Dr. Hum says they like to have a 21 to 28 day window between treatments, but she has gone as long as five weeks in between to let the child's body recover. I long ago quite writing in pen on my calendar and now it's even hard to pencil things in. When I say we live from day to day, we truly try not to look past the next week because we don't know where we will be or what we will be doing. It's not a bad thing. I am a planner by nature so it just takes a little adjusting and getting used to.

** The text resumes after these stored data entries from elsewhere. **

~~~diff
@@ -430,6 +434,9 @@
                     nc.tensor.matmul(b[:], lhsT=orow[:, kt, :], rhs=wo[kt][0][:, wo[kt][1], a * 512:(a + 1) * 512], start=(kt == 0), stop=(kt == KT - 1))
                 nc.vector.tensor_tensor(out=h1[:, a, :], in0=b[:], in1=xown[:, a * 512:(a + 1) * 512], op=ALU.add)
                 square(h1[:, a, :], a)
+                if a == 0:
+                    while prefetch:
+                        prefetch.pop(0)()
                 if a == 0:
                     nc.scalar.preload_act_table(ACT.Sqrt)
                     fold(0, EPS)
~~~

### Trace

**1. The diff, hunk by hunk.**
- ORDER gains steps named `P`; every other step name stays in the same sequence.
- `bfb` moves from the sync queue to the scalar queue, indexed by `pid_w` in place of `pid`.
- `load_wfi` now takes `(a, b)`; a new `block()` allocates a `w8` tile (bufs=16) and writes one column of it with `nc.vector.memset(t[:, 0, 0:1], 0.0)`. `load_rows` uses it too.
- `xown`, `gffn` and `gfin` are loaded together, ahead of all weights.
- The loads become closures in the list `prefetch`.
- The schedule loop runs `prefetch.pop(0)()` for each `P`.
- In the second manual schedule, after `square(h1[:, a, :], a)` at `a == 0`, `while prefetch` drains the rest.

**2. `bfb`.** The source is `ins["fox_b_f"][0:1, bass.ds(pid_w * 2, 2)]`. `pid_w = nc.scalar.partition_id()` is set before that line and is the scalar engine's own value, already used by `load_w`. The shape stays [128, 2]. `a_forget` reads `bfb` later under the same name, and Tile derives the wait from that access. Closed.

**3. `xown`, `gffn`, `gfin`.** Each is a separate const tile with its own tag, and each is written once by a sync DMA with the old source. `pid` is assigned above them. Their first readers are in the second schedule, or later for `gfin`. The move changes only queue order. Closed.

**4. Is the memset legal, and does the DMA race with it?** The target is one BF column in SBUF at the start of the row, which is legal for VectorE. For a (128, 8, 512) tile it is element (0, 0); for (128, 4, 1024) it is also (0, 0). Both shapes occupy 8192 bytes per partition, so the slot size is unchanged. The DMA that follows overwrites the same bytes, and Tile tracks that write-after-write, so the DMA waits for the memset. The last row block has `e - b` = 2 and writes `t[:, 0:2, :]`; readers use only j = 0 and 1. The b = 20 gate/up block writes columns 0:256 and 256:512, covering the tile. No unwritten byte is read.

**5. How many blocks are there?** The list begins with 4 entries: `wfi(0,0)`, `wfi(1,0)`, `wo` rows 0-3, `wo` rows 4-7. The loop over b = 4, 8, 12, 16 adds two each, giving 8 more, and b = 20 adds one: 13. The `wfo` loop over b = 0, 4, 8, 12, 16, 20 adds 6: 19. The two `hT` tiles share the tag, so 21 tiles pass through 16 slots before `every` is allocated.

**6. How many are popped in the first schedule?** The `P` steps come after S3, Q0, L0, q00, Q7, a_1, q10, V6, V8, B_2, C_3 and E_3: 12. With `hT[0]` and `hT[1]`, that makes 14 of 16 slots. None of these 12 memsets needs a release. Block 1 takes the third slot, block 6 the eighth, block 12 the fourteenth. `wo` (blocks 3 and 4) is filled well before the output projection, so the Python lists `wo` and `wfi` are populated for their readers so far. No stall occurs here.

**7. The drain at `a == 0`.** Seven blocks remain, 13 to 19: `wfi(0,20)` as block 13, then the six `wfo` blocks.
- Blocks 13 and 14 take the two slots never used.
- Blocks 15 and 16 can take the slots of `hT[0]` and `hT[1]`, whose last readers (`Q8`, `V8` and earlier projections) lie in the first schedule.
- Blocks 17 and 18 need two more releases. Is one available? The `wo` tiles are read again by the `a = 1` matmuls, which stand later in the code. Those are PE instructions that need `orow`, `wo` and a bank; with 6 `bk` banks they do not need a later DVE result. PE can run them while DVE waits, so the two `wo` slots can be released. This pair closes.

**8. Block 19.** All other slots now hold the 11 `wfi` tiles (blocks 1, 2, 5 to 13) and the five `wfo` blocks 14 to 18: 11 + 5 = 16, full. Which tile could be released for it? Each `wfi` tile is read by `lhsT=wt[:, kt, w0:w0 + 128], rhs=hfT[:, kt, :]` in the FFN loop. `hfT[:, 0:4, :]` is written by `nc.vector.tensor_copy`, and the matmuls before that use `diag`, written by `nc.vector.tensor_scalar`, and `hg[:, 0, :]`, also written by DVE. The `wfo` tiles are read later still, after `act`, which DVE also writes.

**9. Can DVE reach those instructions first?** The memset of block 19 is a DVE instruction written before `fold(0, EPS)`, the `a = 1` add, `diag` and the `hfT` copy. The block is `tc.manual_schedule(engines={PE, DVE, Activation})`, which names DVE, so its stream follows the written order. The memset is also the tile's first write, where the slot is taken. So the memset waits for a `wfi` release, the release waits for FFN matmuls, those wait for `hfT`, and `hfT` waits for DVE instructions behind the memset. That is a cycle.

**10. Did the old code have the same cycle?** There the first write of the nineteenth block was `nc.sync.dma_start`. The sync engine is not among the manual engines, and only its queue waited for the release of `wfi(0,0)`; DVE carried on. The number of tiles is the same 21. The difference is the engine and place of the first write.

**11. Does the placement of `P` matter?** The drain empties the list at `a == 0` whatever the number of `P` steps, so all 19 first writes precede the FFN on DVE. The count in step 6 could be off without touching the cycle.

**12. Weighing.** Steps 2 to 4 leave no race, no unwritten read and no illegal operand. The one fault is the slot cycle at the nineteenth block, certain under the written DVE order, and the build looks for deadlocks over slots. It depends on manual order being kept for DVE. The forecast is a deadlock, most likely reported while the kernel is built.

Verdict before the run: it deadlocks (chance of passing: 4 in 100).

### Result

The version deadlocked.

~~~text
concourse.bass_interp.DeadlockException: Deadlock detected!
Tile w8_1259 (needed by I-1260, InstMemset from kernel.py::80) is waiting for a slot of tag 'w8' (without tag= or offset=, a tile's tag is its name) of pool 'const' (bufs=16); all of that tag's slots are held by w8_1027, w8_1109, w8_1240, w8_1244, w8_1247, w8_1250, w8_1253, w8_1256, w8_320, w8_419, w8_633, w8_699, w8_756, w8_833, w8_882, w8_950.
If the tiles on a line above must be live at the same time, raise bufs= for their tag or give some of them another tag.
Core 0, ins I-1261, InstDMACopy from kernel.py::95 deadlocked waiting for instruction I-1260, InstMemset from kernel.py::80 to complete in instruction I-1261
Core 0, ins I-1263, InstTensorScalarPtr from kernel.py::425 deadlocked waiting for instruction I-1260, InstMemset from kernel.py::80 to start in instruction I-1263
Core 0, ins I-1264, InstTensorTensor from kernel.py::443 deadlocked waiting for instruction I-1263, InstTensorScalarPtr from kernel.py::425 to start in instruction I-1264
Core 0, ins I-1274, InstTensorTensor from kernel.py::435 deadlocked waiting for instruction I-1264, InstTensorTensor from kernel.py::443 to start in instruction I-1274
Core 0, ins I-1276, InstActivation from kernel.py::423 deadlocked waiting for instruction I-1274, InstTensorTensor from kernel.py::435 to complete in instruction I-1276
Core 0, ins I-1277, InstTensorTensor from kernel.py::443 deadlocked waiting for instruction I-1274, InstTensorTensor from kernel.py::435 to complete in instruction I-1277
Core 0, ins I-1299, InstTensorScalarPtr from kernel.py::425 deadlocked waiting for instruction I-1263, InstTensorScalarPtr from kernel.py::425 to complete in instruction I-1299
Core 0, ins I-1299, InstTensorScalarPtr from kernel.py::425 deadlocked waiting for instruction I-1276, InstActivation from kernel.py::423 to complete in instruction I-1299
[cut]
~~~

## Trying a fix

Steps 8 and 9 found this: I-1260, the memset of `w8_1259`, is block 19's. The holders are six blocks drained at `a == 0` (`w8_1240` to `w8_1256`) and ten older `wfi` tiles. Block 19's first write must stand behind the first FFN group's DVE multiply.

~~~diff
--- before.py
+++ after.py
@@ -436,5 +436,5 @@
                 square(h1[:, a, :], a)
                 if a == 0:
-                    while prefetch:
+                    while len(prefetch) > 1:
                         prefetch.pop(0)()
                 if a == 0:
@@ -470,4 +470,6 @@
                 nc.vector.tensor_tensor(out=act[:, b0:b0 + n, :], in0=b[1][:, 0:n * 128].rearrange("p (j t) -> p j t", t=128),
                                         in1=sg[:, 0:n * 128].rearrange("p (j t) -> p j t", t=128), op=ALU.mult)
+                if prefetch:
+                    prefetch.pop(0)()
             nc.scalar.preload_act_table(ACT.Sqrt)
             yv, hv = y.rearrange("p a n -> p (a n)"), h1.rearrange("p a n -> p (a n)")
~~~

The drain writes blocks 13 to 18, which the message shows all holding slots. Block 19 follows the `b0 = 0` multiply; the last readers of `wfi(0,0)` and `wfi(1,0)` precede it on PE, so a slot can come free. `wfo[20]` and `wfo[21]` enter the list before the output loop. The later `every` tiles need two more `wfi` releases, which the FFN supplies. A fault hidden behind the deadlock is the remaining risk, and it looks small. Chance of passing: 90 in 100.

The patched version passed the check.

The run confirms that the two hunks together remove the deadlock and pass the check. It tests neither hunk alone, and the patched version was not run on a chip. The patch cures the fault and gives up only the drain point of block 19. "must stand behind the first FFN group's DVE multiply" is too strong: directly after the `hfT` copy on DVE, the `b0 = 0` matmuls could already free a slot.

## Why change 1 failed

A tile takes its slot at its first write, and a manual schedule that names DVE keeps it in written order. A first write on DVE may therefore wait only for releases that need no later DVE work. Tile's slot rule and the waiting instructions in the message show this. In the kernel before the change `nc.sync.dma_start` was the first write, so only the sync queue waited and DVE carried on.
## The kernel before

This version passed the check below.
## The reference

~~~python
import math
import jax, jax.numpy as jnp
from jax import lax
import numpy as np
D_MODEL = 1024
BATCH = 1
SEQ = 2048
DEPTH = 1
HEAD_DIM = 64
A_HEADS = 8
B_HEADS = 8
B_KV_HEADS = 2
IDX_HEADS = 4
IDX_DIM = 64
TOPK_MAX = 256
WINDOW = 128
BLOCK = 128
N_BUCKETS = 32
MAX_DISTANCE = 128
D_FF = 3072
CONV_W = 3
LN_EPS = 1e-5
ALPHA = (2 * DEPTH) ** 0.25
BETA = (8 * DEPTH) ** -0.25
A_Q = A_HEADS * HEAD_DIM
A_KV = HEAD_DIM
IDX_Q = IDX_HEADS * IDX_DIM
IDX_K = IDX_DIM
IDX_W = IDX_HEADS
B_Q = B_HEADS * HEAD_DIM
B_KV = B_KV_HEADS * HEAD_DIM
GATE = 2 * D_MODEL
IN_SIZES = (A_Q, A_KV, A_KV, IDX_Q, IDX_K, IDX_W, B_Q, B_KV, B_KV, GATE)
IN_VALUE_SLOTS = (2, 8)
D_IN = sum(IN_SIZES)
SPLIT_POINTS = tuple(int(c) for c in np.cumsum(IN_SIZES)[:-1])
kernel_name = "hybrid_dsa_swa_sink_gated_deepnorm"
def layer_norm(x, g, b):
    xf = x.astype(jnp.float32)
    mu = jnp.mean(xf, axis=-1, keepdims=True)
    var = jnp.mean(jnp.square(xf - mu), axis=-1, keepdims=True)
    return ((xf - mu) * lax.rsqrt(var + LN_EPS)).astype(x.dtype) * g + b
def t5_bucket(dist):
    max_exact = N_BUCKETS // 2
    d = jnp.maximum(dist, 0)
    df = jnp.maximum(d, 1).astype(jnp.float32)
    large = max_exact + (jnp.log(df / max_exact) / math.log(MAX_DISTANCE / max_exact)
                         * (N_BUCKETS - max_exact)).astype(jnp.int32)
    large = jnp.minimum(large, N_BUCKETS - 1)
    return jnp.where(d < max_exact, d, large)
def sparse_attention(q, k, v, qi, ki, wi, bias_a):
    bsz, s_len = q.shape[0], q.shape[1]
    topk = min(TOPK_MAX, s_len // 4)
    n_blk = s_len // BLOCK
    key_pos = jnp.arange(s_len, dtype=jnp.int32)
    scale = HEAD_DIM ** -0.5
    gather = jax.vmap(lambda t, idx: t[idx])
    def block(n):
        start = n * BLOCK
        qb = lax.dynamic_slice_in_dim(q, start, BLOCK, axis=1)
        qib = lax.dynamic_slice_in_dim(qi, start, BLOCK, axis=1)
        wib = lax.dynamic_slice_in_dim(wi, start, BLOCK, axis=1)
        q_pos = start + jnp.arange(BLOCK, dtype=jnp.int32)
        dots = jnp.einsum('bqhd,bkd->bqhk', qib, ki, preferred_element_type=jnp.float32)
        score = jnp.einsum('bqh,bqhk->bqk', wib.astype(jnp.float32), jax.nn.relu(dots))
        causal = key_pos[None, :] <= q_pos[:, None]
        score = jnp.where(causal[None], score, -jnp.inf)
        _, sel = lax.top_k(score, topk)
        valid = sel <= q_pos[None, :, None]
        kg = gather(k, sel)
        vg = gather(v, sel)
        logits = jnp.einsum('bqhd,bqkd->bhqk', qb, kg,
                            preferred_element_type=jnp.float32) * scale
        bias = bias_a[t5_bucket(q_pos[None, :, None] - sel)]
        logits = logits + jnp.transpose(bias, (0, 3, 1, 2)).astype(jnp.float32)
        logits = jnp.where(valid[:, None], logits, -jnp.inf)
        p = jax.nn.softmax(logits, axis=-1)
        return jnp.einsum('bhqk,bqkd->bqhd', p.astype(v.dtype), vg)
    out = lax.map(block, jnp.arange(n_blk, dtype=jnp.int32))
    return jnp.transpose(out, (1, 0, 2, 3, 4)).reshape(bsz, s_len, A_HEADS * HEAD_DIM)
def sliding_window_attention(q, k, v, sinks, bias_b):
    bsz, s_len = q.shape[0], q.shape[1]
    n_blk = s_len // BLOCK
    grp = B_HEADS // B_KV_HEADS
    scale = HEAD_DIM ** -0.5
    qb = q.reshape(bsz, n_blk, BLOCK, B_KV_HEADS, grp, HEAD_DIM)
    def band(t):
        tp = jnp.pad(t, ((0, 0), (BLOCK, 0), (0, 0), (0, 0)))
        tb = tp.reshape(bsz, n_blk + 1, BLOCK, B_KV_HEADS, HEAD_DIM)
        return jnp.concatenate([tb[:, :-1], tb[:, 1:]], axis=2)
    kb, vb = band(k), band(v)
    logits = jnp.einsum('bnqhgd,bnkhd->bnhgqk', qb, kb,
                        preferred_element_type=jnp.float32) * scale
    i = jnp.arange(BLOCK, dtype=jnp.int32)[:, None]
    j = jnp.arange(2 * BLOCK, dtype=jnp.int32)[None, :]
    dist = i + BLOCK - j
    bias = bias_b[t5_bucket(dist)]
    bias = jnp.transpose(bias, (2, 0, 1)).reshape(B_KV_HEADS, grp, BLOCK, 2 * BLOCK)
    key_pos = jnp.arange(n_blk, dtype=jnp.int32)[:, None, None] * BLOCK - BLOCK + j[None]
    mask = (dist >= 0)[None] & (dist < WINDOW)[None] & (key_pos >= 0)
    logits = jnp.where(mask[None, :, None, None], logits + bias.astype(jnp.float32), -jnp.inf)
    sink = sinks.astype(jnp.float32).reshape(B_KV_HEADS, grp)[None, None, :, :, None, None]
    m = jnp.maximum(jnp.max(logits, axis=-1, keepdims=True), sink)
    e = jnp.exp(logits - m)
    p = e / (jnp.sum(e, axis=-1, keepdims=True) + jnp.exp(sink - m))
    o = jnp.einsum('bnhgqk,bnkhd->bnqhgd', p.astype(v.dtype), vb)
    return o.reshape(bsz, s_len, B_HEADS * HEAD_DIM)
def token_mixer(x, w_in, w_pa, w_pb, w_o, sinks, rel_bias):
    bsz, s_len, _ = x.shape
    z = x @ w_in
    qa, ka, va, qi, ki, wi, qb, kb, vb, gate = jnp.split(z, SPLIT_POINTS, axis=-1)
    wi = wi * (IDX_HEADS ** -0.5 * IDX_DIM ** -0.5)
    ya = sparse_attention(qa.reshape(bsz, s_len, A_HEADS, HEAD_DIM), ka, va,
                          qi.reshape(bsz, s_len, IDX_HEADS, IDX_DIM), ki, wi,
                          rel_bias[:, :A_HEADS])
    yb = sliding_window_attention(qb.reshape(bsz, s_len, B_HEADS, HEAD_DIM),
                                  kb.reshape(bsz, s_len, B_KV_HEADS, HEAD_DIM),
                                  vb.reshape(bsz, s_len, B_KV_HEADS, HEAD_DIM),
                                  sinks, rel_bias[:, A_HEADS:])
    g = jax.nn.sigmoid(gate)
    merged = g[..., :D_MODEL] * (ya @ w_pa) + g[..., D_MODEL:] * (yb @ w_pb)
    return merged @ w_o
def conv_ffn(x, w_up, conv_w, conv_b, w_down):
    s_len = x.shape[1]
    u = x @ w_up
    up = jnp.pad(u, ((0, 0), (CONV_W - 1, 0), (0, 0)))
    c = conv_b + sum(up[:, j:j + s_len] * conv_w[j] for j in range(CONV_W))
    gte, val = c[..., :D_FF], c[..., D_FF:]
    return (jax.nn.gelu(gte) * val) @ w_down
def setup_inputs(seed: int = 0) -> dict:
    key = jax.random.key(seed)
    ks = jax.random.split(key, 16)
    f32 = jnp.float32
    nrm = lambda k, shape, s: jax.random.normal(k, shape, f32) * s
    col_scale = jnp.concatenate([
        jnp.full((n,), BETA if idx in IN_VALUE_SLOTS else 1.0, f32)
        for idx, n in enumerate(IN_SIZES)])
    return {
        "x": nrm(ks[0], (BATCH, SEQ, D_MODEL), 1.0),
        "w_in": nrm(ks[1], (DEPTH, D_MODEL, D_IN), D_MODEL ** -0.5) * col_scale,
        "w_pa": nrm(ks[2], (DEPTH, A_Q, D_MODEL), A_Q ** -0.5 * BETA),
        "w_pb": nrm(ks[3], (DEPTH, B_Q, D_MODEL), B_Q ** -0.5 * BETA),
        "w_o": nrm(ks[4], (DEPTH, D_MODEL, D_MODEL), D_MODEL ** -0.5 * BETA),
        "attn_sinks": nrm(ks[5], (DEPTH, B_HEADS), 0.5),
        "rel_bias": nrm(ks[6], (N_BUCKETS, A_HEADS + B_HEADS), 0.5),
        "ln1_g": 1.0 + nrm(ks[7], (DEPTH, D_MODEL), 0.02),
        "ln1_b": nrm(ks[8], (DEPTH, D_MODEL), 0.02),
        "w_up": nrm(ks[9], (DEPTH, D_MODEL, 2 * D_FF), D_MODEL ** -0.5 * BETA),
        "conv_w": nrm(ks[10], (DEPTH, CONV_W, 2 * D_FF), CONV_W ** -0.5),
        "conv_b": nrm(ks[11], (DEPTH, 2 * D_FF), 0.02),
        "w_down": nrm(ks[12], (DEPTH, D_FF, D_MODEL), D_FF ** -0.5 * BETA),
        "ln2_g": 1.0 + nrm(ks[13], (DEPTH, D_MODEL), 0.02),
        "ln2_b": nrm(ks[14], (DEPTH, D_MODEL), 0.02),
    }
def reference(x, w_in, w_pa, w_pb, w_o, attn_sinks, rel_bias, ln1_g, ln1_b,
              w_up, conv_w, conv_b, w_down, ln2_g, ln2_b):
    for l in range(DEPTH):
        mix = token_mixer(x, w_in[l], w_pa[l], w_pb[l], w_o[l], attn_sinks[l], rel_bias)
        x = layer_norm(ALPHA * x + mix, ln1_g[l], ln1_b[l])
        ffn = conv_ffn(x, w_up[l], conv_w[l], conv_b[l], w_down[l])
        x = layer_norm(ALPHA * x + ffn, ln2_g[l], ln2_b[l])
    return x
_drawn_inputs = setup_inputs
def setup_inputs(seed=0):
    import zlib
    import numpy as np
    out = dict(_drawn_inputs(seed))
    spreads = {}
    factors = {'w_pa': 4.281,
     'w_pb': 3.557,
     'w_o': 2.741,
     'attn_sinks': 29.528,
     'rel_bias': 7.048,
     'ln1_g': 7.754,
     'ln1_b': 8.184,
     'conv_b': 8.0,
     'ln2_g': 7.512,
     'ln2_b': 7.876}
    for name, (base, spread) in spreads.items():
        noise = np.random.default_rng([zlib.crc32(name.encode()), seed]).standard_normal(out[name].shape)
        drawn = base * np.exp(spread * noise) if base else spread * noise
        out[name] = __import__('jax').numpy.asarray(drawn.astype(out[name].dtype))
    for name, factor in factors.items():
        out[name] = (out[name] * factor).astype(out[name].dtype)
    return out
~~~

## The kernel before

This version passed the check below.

It still amazes us how well Sicily is feeling when the numbers on a piece of paper say otherwise. Those numbers don't take into consideration "who" they belong to! ; )
As Sicily sat in a chair in one of the exam rooms receiving her transfusion of platelets, she fell asleep...sitting up, legs pulled up like a frog, head resting on her own shoulder. It must've been the Benadryl and Tylenol cocktail she swallowed before hand. Our nurse, Laura, and I joke about the color of the bag of platelets being pumped into my little girls body. They are a cloudy, yellowish color. I first thought they looked like the fat drippings from a turkey (I must still have Thanksgiving on the mind) and then considered maybe lemonade, but lemonade is still too pretty. We settled on green tea. For those who don't drink green tea...it is not green! ; ) This is how I spend my time on days like today.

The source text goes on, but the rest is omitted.